>>>>

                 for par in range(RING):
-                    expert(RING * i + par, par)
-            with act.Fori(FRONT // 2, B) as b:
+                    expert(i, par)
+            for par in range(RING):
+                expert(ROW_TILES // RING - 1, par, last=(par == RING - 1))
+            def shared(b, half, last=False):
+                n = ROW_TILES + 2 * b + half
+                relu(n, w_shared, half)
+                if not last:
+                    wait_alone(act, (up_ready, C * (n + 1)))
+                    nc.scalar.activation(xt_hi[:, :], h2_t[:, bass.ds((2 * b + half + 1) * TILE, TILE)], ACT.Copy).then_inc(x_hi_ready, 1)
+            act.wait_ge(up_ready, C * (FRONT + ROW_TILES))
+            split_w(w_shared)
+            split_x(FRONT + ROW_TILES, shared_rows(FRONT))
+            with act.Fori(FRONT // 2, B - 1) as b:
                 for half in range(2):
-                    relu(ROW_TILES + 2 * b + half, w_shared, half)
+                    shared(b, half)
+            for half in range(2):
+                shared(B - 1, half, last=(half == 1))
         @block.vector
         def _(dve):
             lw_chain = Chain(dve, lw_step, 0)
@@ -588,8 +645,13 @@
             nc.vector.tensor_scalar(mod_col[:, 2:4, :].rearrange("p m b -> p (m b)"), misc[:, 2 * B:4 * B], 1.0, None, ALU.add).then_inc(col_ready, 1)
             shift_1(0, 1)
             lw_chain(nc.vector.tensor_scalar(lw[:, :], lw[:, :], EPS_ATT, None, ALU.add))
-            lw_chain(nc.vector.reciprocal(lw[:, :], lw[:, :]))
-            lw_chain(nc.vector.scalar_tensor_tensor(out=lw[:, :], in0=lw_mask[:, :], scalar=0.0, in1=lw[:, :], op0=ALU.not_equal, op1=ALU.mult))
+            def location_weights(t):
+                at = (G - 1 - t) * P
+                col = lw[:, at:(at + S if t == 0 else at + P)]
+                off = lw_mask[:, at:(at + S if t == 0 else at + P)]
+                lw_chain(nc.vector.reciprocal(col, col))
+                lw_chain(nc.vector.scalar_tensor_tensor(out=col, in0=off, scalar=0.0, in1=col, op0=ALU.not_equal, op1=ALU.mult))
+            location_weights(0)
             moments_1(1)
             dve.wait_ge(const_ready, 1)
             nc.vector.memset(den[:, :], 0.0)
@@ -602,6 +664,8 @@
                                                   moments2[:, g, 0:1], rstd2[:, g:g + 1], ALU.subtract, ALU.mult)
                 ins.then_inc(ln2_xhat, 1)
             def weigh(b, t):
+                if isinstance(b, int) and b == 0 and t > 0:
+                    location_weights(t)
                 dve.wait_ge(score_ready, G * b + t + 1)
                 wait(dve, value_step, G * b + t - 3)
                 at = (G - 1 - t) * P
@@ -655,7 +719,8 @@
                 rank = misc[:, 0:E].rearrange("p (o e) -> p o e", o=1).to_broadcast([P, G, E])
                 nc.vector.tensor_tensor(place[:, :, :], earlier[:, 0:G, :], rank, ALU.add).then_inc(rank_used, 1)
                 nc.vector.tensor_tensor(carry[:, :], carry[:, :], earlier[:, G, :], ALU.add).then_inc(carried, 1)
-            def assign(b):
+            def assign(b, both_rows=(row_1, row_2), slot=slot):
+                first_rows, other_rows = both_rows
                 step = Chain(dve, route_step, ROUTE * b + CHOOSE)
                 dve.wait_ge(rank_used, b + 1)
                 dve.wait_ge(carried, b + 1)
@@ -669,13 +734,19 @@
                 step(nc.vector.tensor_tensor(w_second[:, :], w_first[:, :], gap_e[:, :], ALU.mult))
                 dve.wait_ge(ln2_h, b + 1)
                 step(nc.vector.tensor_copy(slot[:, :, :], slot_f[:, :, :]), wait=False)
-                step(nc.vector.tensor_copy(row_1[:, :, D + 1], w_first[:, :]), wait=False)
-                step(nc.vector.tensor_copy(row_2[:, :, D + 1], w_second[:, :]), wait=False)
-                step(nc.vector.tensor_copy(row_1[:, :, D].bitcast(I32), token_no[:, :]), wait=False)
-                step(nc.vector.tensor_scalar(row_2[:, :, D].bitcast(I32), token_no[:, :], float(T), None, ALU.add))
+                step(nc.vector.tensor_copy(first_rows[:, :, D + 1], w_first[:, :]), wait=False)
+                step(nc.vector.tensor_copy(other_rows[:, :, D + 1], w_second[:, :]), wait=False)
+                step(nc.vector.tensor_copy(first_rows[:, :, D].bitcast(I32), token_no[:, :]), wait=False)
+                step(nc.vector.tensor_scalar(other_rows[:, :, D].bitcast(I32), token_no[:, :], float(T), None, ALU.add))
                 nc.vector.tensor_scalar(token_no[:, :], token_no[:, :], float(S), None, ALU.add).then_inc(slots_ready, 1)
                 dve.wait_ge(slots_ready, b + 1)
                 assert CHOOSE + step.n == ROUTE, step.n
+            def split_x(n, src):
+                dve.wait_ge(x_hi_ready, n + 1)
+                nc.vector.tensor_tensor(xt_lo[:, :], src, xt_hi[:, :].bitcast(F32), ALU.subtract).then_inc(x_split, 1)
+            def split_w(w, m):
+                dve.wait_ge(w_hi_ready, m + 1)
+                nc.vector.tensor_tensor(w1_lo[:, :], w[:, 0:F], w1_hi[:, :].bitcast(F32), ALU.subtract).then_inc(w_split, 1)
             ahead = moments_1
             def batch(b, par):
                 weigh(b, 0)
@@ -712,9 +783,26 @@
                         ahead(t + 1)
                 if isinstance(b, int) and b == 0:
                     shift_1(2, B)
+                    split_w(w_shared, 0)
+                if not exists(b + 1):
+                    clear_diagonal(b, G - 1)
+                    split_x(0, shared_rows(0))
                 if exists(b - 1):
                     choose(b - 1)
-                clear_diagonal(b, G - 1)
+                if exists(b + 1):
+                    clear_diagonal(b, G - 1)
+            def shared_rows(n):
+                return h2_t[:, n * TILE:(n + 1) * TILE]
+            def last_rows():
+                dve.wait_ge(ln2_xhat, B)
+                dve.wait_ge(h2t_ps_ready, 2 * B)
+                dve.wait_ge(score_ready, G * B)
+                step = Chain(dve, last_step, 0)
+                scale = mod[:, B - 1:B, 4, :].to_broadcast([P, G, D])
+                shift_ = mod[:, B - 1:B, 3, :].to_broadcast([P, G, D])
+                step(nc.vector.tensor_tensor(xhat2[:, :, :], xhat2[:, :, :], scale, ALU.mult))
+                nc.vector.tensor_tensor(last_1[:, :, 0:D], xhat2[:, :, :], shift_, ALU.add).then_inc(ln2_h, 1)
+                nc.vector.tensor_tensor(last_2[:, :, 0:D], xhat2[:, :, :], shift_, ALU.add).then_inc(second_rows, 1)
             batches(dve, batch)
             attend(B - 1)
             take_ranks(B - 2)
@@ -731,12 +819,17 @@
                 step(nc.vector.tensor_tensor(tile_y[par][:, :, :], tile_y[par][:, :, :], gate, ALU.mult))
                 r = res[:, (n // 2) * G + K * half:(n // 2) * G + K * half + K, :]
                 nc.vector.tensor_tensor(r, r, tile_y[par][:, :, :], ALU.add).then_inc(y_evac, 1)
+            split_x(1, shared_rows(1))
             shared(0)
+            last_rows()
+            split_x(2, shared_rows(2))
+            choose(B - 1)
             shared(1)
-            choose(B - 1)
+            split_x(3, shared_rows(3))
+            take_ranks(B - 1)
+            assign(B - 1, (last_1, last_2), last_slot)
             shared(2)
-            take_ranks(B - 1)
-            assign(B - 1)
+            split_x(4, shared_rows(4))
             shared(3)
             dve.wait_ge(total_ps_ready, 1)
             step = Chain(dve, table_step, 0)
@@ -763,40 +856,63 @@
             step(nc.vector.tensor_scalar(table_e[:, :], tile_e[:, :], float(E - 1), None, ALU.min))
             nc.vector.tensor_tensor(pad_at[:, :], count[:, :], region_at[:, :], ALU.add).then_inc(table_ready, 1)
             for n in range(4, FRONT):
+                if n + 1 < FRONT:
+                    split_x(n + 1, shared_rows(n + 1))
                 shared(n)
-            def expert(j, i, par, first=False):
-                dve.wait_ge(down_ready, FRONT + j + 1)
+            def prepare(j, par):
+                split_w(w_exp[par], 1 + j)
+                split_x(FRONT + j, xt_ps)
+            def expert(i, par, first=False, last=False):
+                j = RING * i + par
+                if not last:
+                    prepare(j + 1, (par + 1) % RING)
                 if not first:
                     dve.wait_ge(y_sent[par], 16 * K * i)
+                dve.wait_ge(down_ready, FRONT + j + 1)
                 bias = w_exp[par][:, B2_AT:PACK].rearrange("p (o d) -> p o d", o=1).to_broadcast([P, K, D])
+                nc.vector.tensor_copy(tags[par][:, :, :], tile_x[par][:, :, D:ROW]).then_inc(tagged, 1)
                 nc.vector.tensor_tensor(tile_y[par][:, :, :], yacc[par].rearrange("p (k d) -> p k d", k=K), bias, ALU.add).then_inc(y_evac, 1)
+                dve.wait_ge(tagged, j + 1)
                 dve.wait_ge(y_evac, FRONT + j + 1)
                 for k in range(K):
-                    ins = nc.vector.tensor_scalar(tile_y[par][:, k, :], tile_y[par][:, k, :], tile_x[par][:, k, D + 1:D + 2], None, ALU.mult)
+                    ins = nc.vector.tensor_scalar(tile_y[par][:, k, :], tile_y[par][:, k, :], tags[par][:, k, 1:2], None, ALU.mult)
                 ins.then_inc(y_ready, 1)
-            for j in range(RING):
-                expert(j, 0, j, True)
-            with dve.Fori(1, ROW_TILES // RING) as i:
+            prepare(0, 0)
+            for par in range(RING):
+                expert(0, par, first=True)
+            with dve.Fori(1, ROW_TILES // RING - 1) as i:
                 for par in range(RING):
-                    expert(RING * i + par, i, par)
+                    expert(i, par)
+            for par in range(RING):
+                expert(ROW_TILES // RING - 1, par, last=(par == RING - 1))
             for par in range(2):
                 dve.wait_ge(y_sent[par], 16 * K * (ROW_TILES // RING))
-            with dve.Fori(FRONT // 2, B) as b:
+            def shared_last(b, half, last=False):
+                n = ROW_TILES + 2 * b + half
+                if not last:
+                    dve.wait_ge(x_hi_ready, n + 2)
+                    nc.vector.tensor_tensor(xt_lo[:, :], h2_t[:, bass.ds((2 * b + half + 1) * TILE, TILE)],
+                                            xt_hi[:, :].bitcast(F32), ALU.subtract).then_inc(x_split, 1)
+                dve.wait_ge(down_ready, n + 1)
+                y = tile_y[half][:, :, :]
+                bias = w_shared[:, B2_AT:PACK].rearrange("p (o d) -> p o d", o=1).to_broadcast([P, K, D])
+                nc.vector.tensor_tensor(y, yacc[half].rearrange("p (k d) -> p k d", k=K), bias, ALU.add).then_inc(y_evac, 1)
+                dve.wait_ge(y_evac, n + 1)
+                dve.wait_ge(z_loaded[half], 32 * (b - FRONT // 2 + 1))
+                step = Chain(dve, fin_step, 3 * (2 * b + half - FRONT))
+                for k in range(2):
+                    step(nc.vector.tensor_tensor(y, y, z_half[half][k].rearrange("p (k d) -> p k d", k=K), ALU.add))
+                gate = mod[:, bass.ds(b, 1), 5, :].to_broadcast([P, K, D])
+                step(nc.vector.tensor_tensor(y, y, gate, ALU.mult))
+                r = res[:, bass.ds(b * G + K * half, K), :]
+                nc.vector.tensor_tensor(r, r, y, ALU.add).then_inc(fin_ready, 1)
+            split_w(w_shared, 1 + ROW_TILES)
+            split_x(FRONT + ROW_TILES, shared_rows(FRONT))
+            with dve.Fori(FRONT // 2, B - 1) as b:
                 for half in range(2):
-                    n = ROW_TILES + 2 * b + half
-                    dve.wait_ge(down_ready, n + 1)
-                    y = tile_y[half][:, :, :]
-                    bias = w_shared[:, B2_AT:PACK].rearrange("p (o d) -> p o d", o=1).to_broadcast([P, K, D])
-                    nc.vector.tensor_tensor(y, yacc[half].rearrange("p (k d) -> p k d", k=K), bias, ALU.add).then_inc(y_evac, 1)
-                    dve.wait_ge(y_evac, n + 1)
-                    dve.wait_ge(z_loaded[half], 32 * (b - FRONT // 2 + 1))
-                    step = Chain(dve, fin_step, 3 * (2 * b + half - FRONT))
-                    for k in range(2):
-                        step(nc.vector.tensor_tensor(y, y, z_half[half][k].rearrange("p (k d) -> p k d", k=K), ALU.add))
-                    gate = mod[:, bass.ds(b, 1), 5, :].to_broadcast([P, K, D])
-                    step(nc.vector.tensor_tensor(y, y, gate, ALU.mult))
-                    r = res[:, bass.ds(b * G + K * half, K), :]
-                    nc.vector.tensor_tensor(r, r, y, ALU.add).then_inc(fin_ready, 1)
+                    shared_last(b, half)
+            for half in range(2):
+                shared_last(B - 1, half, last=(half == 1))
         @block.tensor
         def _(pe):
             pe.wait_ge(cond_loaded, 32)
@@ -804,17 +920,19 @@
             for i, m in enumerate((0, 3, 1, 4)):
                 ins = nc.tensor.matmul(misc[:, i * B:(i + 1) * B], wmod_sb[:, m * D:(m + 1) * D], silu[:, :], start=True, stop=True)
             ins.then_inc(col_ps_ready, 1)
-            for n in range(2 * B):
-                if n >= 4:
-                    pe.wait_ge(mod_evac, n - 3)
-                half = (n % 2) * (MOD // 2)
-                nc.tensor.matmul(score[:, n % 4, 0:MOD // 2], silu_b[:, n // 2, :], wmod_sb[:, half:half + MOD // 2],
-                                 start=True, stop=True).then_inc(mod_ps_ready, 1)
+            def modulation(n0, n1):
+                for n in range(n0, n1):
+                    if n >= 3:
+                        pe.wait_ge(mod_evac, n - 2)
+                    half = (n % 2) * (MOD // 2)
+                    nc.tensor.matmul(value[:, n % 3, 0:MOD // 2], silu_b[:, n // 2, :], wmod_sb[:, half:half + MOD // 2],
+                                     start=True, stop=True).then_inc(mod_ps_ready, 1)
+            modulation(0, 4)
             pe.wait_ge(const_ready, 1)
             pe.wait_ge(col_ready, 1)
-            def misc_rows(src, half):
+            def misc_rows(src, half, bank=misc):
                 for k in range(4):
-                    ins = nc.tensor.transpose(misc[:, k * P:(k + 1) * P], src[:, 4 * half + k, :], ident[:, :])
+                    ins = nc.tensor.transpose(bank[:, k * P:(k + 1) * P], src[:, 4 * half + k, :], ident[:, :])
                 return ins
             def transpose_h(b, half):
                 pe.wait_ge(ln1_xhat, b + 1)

<<<<

Scan the listing and copy every line where the string "assign" shows up.

-            def assign(b):
+            def assign(b, both_rows=(row_1, row_2), slot=slot):
+            assign(B - 1, (last_1, last_2), last_slot)
-            assign(B - 1)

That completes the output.